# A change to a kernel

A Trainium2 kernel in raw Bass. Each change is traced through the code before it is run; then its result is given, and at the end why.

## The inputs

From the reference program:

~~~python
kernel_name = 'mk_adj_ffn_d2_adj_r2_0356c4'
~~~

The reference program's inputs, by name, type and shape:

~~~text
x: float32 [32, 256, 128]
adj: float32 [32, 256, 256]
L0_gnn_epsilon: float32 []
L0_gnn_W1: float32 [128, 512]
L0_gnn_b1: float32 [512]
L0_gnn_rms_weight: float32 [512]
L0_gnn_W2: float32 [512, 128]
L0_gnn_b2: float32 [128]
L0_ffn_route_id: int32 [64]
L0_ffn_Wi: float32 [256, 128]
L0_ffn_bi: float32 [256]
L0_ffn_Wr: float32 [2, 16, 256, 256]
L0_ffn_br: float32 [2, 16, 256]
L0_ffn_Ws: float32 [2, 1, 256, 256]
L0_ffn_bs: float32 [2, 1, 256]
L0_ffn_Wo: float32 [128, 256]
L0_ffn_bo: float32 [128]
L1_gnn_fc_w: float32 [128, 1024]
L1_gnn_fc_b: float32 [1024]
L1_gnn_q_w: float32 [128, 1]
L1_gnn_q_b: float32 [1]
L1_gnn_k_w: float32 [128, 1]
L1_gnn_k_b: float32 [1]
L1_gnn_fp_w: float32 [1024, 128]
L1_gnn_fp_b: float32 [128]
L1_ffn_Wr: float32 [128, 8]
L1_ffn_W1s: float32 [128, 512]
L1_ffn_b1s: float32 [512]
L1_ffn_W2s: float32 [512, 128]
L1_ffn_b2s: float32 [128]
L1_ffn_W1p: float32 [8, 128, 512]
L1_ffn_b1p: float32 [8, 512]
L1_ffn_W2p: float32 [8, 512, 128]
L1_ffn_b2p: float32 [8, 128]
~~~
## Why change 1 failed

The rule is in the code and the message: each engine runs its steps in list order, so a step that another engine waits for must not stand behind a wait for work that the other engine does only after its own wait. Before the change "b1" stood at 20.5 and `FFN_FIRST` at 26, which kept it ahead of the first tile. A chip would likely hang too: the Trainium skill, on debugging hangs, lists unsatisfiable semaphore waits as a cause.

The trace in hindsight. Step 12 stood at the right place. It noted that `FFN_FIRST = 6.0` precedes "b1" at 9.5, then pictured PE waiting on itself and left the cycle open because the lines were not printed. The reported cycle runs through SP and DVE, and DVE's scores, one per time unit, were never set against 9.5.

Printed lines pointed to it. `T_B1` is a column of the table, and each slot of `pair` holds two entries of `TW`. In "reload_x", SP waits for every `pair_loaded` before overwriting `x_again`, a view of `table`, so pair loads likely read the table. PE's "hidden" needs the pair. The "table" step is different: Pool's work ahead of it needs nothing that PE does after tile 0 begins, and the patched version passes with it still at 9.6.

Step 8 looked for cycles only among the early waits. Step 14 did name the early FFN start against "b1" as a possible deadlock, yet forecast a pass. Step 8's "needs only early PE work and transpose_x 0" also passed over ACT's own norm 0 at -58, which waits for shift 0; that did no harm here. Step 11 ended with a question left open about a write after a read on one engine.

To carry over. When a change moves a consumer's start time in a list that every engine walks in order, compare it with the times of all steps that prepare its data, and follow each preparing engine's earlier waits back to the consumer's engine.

- _WHAT YOU HAVE TO DO_:
Going through the records above, state how many lines carry "work", with no other text.

- _SOLUTION_:
3